■ Work required ■
Using the string "chunk" as the key, pull each matching line out of the records below.

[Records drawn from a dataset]
[Start of Attachment]

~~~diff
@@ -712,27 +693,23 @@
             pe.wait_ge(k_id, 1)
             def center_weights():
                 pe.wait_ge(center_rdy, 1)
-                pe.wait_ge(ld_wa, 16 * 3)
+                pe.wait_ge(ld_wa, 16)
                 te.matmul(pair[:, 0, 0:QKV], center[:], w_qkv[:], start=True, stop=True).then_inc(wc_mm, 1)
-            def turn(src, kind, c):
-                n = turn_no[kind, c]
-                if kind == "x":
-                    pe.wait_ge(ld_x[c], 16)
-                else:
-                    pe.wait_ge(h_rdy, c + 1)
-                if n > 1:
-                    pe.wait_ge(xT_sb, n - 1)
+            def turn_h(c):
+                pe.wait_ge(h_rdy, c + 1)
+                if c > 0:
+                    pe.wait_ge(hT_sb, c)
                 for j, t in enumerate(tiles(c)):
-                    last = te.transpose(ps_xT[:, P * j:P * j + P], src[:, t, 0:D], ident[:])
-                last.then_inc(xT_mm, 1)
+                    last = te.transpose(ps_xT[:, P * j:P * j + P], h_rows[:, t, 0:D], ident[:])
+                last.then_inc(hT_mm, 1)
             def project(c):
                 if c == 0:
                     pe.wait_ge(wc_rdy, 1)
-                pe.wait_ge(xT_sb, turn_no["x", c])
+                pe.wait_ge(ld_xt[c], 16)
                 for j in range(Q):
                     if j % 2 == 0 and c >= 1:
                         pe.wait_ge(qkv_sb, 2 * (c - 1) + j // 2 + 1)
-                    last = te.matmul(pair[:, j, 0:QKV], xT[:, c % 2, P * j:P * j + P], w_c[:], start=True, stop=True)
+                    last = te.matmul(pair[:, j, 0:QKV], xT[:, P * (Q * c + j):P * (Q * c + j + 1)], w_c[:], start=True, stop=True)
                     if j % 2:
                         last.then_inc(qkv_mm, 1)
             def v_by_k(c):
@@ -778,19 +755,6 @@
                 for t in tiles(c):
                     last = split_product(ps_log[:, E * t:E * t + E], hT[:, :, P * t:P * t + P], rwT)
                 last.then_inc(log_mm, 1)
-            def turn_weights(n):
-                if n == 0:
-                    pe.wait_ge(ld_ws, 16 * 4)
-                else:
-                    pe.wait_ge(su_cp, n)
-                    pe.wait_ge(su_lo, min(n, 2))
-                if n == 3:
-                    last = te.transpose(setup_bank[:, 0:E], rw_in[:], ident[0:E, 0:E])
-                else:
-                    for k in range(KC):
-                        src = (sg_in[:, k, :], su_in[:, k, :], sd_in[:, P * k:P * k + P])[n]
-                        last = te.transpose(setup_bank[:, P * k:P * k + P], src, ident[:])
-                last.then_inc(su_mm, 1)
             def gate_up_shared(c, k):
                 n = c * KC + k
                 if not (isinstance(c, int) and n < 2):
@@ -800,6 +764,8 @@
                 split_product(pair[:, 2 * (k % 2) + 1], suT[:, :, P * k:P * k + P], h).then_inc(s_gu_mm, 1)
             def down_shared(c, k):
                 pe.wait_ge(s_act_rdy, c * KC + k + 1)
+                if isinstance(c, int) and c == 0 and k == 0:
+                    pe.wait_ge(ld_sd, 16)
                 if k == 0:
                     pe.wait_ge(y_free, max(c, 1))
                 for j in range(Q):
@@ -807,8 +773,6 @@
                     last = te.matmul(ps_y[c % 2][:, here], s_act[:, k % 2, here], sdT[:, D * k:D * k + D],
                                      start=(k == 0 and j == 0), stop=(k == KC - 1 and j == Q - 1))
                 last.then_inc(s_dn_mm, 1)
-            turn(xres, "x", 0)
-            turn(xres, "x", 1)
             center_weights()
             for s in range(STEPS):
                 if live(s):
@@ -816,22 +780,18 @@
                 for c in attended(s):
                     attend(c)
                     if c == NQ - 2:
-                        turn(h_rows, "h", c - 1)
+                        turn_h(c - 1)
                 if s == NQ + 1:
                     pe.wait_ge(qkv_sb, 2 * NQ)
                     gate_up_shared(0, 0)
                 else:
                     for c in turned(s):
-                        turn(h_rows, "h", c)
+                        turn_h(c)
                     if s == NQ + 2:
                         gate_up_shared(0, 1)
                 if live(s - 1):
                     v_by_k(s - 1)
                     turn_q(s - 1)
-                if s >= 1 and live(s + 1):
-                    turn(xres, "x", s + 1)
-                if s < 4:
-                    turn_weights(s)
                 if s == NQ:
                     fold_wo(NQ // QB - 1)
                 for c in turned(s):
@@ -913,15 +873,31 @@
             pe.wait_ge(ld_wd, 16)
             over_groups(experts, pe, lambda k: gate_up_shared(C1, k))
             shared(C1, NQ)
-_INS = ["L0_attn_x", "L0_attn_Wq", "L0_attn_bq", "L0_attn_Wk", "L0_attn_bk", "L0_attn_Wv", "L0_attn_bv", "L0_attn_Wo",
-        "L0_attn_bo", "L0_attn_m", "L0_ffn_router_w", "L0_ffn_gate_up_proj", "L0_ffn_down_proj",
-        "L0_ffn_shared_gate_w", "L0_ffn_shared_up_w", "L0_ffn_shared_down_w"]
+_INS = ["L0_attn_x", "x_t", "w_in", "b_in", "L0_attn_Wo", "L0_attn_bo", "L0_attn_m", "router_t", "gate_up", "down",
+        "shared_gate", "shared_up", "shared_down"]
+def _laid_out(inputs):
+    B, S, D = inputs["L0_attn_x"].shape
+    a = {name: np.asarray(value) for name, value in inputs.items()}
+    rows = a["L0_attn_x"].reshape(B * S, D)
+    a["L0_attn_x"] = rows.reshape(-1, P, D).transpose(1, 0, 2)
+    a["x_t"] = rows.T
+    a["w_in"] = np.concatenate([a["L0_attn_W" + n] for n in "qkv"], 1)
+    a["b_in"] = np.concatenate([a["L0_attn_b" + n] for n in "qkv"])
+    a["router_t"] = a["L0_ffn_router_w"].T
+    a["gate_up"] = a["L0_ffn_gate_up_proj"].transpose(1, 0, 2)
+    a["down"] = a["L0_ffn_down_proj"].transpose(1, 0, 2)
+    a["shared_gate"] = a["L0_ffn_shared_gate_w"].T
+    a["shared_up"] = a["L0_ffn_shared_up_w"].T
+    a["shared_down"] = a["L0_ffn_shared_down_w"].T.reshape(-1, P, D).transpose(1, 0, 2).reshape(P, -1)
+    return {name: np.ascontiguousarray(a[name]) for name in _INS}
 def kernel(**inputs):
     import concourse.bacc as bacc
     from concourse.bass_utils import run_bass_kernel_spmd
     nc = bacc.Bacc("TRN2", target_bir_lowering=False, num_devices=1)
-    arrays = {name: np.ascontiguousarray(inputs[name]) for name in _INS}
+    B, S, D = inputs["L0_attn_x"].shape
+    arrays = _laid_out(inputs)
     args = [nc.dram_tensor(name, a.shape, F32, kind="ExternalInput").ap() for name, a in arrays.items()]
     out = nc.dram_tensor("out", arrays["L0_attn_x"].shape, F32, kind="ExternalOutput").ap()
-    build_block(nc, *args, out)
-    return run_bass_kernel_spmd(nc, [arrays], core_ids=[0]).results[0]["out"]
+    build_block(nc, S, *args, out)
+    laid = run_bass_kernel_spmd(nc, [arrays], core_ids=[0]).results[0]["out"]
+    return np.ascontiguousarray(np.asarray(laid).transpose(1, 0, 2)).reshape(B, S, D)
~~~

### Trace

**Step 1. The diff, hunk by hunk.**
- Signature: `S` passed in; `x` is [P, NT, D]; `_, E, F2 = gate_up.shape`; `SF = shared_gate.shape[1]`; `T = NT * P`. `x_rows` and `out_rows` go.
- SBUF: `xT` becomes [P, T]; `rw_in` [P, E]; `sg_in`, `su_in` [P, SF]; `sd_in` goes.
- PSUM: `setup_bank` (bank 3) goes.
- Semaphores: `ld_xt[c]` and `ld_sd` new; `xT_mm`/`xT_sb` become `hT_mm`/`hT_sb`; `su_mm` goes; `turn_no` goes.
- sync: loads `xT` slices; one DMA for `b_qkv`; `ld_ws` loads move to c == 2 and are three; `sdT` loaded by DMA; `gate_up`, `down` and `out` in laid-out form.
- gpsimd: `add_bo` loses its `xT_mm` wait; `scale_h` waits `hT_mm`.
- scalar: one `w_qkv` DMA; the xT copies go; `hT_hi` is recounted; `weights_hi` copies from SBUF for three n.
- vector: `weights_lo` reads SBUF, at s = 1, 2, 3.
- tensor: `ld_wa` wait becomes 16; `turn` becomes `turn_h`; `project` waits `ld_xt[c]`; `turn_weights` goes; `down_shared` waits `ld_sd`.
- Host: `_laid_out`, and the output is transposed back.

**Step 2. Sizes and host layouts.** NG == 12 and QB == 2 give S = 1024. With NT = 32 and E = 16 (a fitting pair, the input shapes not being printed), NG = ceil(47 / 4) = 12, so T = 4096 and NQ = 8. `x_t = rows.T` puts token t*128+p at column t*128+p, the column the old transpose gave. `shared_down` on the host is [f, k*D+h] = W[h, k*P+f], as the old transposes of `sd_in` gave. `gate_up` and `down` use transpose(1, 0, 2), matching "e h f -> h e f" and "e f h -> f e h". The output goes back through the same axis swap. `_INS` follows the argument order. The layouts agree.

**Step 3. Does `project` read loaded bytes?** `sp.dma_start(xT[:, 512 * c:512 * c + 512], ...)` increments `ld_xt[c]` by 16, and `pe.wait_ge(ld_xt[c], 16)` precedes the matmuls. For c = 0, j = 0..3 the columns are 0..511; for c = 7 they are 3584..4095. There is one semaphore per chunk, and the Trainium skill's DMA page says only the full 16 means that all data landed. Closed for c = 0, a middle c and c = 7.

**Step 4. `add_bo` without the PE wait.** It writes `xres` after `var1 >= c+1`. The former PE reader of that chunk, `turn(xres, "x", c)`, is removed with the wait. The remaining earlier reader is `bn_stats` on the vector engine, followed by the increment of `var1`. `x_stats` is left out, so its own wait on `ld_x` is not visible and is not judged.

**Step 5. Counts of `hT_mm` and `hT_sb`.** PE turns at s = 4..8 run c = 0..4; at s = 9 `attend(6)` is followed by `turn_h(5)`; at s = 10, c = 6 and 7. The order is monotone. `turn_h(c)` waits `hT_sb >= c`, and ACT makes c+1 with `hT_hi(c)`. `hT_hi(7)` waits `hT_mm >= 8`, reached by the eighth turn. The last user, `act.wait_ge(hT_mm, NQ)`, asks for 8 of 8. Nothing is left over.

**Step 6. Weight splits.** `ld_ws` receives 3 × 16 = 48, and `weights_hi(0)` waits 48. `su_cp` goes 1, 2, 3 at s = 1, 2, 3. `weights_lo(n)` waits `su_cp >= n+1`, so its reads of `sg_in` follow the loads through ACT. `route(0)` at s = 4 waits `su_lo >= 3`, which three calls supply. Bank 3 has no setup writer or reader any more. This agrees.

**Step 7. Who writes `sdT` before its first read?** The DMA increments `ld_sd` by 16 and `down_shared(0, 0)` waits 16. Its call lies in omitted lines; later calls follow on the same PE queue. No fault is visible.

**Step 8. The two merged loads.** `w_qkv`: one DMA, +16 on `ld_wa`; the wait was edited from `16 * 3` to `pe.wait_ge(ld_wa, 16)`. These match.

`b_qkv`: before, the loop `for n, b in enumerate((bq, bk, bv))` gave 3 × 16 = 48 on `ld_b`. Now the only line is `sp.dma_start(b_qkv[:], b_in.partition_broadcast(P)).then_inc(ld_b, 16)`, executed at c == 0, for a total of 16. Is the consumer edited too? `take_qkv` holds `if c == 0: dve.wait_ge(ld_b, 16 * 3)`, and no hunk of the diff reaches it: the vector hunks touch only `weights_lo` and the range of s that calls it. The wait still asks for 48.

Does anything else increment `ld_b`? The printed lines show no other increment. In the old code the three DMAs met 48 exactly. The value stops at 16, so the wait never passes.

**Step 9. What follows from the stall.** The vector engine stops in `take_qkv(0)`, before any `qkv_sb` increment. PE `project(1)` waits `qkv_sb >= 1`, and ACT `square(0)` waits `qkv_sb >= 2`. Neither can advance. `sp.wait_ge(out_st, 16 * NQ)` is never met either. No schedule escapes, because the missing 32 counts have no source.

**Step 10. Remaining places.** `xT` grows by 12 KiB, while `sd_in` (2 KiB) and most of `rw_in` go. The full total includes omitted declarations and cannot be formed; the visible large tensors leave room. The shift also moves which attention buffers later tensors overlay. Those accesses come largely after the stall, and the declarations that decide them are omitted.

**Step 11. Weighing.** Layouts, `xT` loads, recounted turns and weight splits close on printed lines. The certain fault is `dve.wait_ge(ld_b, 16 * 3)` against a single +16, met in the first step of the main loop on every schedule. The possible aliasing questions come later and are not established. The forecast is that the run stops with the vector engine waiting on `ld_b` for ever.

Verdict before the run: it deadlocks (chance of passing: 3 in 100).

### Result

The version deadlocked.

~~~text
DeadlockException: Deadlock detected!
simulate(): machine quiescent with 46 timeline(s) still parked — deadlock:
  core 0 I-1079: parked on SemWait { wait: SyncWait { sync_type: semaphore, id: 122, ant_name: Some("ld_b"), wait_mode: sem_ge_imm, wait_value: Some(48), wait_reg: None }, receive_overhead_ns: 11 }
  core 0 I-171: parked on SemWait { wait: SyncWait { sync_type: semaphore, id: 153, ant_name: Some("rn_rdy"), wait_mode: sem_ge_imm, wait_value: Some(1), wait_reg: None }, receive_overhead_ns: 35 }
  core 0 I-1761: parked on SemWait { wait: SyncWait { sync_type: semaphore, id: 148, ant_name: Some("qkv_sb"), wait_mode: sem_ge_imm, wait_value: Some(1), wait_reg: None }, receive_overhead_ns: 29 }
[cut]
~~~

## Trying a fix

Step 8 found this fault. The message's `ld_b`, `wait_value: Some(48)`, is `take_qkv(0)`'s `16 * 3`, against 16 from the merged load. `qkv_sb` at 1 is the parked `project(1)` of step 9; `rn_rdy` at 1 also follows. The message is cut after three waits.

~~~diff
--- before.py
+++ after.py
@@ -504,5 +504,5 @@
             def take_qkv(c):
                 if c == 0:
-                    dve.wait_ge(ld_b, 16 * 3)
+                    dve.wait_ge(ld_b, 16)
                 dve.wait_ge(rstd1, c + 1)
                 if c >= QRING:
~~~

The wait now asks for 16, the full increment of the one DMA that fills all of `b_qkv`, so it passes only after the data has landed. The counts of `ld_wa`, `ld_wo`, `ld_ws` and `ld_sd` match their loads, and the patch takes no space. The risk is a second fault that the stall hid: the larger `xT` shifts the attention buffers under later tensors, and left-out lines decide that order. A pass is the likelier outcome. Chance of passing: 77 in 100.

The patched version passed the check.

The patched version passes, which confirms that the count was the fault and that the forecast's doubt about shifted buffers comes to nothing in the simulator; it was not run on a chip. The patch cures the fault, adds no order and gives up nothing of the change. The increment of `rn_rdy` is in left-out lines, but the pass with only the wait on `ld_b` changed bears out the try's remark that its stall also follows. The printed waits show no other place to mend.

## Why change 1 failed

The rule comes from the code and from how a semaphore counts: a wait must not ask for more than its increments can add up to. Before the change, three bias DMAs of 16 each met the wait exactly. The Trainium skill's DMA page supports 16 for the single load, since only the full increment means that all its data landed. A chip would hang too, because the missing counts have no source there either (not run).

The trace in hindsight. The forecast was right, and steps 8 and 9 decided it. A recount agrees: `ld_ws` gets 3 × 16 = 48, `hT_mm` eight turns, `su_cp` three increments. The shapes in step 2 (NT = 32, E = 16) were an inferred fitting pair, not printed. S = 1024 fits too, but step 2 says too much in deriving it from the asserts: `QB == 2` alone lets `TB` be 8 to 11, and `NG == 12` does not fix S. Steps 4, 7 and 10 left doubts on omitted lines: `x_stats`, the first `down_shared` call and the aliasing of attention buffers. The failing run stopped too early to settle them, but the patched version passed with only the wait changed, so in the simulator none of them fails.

[End of Attachment]

■ Your solution ■
**Step 3. Does `project` read loaded bytes?** `sp.dma_start(xT[:, 512 * c:512 * c + 512], ...)` increments `ld_xt[c]` by 16, and `pe.wait_ge(ld_xt[c], 16)` precedes the matmuls. For c = 0, j = 0..3 the columns are 0..511; for c = 7 they are 3584..4095. There is one semaphore per chunk, and the Trainium skill's DMA page says only the full 16 means that all data landed. Closed for c = 0, a middle c and c = 7.
**Step 4. `add_bo` without the PE wait.** It writes `xres` after `var1 >= c+1`. The former PE reader of that chunk, `turn(xres, "x", c)`, is removed with the wait. The remaining earlier reader is `bn_stats` on the vector engine, followed by the increment of `var1`. `x_stats` is left out, so its own wait on `ld_x` is not visible and is not judged.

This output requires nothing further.